User-defined types for groupby apply with p2p shuffling

It seems that p2p shuffling is not supported for a dask dataframe that contains columns of user-defined types. This is not a limitation for tasks shuffling though. Here’s an example:

import dask
import dask.dataframe as dd
import pandas as pd

class Foo:
    def __init__(self, x):
        self.x = x
        
def make_df():
    return pd.DataFrame([[1, Foo(1)], [2, Foo(2)], [3, Foo(3)]] , columns=['A', 'B'])

ddf = dd.from_delayed(dask.delayed(make_df)(), meta={'A': int, 'B': object})
ddf.groupby('A').apply(lambda df: len(df), meta=(None, int)).compute()

Here ddf contains a column B of type Foo, and as a result I can’t groupby and apply on ddf with p2p shuffling. I tried changing the meta for B to Foo but it still doesn’t work. Does there exist a way right now to do it?

Hi @yiliema,

Welcome to Dask community!

Just to be sure, why do you mean you can’t groupby and apply with p2p shuffling. Do you get an error with the above code?

Yes, I ran it with several recent dask versions and I got the same error saying p2p shuffling failed. And the root cause seems to be that p2p relies on pyarrow, which complains about user-defined types. What I’m not sure about is if there exists a way to get around that. If not, then it’s probably an issue or feature request.

Actually this only fails if the computation takes place on a cluster.

import dask
import dask.dataframe as dd
from dask.distributed import Client
import pandas as pd

class Foo:
    def __init__(self, x):
        self.x = x
        
def make_df():
    return pd.DataFrame([[1, Foo(1)], [2, Foo(2)], [3, Foo(3)]] , columns=['A', 'B'])

cl = Client()
ddf = dd.from_delayed(dask.delayed(make_df)(), meta={'A': int, 'B': object})
cl.gather(cl.compute(ddf.groupby('A').apply(lambda df: len(df), meta=(None, int))))

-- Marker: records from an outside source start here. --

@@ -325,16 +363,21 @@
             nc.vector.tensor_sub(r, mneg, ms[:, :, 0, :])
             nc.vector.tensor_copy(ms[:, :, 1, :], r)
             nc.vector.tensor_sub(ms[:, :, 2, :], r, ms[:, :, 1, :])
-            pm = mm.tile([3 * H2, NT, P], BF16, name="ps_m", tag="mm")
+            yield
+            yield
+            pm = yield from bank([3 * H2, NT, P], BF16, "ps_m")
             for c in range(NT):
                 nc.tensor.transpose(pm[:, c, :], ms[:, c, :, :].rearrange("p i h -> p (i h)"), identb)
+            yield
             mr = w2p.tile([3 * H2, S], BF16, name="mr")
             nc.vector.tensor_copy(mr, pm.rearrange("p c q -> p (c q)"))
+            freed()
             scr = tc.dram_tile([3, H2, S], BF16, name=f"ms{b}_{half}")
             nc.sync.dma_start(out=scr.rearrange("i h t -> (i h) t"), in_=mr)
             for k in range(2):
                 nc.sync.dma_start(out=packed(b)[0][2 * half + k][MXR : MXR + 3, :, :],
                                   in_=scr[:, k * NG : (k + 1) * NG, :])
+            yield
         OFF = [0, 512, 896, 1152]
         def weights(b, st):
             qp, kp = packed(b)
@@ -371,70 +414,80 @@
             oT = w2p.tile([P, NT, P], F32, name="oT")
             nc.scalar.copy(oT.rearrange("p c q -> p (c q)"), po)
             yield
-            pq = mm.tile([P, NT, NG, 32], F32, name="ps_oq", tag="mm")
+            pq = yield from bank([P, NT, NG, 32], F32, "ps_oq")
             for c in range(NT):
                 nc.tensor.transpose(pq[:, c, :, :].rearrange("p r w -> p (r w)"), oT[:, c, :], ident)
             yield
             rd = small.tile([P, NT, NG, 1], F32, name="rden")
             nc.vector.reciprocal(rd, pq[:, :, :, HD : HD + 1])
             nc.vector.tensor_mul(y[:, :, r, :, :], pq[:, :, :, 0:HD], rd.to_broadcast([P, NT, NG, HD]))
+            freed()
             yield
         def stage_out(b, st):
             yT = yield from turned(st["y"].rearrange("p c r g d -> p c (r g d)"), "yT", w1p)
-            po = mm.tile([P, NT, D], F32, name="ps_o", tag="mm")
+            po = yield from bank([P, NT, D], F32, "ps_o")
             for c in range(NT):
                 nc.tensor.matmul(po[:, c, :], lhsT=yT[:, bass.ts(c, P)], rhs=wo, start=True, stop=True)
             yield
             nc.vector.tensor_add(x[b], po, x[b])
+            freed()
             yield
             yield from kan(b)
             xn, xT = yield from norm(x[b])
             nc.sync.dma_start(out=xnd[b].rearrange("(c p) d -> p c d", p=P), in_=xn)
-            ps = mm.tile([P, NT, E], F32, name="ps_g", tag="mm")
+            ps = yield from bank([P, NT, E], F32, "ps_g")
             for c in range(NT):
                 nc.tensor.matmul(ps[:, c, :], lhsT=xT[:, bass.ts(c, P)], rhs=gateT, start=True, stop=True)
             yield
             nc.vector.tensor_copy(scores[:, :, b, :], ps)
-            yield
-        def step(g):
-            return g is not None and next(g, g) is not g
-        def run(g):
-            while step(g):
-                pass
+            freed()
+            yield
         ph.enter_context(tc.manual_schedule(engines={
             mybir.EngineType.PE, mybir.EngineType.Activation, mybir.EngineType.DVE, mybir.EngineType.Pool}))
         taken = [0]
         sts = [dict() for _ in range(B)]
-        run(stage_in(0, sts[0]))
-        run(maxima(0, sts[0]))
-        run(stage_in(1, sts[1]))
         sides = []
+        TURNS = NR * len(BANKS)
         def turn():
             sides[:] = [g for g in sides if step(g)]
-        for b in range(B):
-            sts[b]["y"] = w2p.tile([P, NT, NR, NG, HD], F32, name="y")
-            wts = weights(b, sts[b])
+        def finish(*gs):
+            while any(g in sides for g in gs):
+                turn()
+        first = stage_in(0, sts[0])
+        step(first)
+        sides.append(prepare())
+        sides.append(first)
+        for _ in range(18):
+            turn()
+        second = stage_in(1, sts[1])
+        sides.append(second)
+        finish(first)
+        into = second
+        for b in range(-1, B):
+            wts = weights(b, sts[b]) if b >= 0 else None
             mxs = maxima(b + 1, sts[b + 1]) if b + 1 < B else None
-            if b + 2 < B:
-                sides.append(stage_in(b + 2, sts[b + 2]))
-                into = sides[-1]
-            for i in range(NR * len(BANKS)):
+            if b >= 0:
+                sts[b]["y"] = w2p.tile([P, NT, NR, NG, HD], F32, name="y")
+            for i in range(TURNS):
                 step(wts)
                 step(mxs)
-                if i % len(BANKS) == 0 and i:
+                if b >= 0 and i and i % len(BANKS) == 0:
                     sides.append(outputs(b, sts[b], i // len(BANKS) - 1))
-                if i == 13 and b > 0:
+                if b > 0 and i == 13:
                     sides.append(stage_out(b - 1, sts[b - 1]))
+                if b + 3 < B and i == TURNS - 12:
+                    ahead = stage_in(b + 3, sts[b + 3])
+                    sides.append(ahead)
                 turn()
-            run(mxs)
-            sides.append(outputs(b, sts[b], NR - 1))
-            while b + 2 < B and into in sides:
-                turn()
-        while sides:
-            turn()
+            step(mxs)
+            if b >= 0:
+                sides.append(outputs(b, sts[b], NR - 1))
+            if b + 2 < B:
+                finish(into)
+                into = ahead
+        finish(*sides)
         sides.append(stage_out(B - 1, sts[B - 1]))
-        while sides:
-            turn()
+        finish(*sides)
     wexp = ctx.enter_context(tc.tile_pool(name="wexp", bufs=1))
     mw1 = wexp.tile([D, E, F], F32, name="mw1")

Running it locally as in my original post works fine, confusingly.

Yes, you are right, serialization only happens when using multiple processes.

You clearly well identified the cause, PyArrow doesn’t know how to serialize your user defined type. There might be some way to get around, but I didn’t find it yet, maybe someone knows better than me!

cc @fjetter @crusaderky.

Sorry for the late reply. I believe this has been fixed now. At least it works for me right now with the latest release 2023.12.1

1 Like

@fjetter Thanks for the reply. I think the example in OP always runs fine, it’s when it takes place on a cluster that it fails. I tried running with 2023.12.0 and it still fails. Sorry for the confusion.